Nasz syn choruje na mózgowe porażenie dziecięce, ma padaczkę lekooporną. Jest karmiony jest przez PEG-a. Jego tata musiał ratować naszą sytuację finansową, dlatego wyjechał do pracy za granicę. Widzimy się raz na dwa miesiące…
Chciałabym sobie radzić i zapewniać Mateuszowi bezpieczeństwo. W opiece nad synem, który jest coraz większy i coraz cięższy nie pomagają moje dolegliwości. Mój kręgosłup niestety coraz częściej nie wytrzymuje…

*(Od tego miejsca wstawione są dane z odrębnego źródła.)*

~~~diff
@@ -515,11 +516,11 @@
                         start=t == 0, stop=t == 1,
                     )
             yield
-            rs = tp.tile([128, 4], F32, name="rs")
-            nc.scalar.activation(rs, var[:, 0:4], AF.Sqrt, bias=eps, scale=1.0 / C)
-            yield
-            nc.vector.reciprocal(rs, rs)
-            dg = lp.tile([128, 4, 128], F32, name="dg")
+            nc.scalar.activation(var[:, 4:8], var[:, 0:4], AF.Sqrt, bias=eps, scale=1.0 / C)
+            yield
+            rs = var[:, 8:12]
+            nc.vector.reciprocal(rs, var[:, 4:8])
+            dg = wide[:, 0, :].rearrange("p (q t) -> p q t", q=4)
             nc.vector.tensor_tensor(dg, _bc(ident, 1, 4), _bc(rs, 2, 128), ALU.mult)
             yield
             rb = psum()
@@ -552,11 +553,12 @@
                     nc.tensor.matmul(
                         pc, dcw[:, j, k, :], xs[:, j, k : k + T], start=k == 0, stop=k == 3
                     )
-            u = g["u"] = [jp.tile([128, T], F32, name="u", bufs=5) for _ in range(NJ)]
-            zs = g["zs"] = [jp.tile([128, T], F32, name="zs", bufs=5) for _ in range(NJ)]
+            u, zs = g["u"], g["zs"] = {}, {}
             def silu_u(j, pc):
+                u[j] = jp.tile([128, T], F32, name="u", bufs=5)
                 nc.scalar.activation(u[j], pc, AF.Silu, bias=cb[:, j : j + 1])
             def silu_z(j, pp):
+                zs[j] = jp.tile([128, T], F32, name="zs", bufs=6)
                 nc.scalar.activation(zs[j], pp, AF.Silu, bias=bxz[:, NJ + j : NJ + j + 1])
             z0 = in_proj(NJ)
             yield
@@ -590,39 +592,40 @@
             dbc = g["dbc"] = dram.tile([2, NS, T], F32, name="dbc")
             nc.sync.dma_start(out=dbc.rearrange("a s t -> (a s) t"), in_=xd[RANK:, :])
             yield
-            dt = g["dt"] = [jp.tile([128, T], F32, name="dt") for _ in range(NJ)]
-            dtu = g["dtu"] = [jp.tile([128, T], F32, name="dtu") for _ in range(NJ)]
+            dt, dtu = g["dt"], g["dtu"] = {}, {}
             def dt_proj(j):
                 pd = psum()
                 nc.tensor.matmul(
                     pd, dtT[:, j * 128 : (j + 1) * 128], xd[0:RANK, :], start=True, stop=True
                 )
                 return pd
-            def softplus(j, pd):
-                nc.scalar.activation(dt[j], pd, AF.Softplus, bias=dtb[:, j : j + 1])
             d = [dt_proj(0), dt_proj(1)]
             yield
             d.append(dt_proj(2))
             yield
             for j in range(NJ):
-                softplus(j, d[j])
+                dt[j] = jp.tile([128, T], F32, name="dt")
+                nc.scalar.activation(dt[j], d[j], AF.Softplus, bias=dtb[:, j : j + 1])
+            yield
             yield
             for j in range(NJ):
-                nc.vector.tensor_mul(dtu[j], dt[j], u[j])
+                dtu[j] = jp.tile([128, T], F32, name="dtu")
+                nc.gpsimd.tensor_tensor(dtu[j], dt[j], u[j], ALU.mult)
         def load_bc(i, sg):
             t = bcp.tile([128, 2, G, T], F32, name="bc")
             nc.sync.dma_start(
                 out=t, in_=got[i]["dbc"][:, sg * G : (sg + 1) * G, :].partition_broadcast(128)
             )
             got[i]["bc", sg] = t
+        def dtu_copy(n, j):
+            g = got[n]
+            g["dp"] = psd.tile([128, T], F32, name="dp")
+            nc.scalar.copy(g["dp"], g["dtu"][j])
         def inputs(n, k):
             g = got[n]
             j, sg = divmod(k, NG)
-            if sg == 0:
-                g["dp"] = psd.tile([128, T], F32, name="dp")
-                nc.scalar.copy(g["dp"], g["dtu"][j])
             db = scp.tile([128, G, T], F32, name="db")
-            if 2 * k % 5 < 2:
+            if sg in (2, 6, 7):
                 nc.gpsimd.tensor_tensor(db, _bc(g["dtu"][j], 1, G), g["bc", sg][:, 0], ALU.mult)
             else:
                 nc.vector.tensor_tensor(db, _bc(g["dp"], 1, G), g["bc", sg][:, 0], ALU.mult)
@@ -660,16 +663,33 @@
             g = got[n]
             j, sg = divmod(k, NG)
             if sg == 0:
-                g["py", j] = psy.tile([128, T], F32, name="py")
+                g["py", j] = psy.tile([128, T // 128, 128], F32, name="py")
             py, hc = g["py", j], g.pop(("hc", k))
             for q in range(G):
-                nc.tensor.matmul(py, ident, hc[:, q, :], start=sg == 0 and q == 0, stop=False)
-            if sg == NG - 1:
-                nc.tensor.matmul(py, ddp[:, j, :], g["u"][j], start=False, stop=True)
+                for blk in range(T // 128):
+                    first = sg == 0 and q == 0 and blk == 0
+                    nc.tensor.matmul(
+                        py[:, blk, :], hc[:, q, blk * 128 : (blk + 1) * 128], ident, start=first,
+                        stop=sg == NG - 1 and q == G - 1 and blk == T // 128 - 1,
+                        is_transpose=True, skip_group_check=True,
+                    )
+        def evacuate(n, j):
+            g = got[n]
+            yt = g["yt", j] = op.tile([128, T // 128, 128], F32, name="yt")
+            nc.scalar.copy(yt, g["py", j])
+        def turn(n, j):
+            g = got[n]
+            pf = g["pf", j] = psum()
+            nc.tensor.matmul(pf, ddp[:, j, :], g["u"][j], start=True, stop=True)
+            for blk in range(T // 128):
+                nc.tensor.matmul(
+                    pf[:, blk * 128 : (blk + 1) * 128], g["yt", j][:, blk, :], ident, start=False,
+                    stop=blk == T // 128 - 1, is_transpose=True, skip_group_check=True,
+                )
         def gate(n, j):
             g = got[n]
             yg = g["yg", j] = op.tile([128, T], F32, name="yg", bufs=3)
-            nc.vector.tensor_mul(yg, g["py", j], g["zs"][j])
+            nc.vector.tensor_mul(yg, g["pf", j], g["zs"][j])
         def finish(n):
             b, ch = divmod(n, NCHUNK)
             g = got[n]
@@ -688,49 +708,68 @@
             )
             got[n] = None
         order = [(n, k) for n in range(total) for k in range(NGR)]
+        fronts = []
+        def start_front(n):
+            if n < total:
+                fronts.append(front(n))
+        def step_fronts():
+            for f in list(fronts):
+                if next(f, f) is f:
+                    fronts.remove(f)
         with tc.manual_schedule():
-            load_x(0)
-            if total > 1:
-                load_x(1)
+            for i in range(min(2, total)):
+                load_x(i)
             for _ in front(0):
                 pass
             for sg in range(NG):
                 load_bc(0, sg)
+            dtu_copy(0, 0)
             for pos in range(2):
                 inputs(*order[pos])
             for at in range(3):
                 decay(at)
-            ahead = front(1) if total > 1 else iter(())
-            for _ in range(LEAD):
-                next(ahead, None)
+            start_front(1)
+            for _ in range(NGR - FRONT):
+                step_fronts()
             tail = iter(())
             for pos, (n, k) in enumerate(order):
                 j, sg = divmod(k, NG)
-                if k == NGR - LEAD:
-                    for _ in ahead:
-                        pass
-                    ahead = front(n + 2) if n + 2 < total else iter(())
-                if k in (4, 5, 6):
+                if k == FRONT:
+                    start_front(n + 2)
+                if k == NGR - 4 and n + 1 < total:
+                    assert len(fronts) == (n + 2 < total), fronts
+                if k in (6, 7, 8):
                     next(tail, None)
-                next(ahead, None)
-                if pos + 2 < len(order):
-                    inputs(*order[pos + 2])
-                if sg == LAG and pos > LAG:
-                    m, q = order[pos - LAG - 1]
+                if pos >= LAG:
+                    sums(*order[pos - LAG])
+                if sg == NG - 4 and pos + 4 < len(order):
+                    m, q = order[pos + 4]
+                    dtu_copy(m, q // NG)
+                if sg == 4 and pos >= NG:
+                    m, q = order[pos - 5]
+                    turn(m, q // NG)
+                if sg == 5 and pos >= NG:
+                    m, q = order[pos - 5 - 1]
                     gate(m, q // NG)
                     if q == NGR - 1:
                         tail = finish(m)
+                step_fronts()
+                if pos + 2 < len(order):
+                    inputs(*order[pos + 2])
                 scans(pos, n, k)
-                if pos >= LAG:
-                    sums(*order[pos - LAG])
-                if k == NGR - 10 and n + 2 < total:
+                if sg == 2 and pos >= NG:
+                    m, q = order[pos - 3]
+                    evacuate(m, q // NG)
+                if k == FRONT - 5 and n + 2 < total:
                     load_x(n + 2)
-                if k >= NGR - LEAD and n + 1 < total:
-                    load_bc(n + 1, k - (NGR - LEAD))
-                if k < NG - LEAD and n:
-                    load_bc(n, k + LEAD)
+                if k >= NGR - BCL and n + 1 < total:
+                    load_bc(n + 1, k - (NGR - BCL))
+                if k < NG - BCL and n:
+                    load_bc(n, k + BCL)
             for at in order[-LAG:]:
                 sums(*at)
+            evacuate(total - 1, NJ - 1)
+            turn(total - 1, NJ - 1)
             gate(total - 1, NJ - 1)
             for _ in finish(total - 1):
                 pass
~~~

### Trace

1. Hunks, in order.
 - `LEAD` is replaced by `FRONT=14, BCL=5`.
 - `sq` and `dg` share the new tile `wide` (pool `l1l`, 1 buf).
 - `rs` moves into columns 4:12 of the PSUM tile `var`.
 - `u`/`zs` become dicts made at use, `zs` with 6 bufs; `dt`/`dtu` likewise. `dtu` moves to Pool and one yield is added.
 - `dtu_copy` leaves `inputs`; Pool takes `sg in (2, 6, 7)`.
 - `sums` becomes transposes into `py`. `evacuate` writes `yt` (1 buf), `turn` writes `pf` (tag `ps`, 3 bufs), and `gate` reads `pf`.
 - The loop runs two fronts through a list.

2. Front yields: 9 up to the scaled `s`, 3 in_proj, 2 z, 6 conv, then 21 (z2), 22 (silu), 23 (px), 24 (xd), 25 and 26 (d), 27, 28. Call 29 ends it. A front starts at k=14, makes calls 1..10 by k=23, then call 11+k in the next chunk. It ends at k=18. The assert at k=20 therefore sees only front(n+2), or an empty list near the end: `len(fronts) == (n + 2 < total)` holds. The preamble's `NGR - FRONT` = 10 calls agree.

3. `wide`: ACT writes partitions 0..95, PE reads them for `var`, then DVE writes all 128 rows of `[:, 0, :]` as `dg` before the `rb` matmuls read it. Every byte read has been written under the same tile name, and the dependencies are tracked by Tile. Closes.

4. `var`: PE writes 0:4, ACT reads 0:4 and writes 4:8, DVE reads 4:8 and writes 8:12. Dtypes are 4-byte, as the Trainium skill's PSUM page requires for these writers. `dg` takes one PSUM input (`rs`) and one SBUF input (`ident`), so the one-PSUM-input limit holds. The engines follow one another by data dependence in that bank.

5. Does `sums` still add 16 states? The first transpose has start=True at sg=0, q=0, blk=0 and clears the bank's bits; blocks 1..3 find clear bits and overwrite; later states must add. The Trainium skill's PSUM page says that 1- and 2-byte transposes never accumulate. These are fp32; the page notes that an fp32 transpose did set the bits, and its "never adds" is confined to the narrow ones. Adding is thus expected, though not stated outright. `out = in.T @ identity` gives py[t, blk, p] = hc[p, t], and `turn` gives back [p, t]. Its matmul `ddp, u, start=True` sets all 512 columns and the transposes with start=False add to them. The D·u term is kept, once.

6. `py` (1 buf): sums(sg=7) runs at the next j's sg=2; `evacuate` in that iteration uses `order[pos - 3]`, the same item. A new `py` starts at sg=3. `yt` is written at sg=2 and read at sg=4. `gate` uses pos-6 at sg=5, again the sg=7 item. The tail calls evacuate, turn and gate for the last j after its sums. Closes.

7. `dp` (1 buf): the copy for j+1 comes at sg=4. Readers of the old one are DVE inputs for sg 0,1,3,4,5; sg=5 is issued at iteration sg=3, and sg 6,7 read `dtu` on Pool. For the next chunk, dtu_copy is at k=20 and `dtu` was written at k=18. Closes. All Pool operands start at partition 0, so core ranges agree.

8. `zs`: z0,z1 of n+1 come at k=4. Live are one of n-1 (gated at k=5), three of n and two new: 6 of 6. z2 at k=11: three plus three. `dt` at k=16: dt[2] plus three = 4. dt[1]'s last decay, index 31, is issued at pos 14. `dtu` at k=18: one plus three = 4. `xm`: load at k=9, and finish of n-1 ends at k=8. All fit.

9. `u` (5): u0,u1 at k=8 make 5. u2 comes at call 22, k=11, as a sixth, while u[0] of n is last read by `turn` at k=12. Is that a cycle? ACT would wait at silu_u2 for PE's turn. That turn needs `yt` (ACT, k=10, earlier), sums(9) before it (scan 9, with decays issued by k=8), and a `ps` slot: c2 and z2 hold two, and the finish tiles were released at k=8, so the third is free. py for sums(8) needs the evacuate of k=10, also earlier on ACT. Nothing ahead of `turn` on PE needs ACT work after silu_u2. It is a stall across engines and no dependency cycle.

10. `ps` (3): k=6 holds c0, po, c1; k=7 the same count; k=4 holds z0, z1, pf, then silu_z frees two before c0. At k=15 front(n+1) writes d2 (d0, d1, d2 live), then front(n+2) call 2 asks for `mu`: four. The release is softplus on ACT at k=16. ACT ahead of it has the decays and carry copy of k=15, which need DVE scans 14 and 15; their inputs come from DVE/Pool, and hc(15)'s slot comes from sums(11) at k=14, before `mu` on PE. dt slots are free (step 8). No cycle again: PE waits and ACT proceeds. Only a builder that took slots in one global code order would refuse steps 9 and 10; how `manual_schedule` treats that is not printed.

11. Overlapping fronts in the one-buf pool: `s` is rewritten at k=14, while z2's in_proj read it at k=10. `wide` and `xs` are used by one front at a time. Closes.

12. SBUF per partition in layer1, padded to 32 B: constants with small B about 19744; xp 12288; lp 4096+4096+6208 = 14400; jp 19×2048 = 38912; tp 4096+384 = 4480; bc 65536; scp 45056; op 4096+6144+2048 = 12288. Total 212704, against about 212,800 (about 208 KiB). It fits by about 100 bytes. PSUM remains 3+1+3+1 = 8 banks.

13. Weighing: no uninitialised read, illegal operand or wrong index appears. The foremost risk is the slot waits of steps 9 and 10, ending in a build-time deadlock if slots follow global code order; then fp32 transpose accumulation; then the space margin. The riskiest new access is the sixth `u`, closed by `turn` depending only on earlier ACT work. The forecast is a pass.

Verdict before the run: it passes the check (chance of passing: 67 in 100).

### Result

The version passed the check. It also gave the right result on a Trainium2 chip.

Codzienna opieka nad synem spoczywa na mnie. Nigdy nie narzekałam, nie chciałam litości i pomocy. Chciałam być samodzielna — dzisiaj jednak przemawia przeze mnie rozsądek.
W naszym codziennym funkcjonowaniu może pomóc podnośnik. Wybór takiego podnośnika był konsultowany z terapeutami i rehabilitantami, ponieważ Mateusz ma postępująca skoliozę i chcemy w sposób bezpieczny móc go przenosić.
Wiemy, że w jego przypadku to urządzenie się sprawdza — mają dokładnie ten sam w szkole, do której uczęszcza.
Boję się, że pewnego dnia nie będę w stanie wyciągnąć go z łóżka. Boję się, że nie będę mogła go umyć…
Boję się, że Mateusz poczuje, że jest ciężarem. Chciałabym, tylko żeby chociaż trochę nasze życie dało nam wytchnienia.
Proszę o pomoc w swoim i Mateusza imieniu!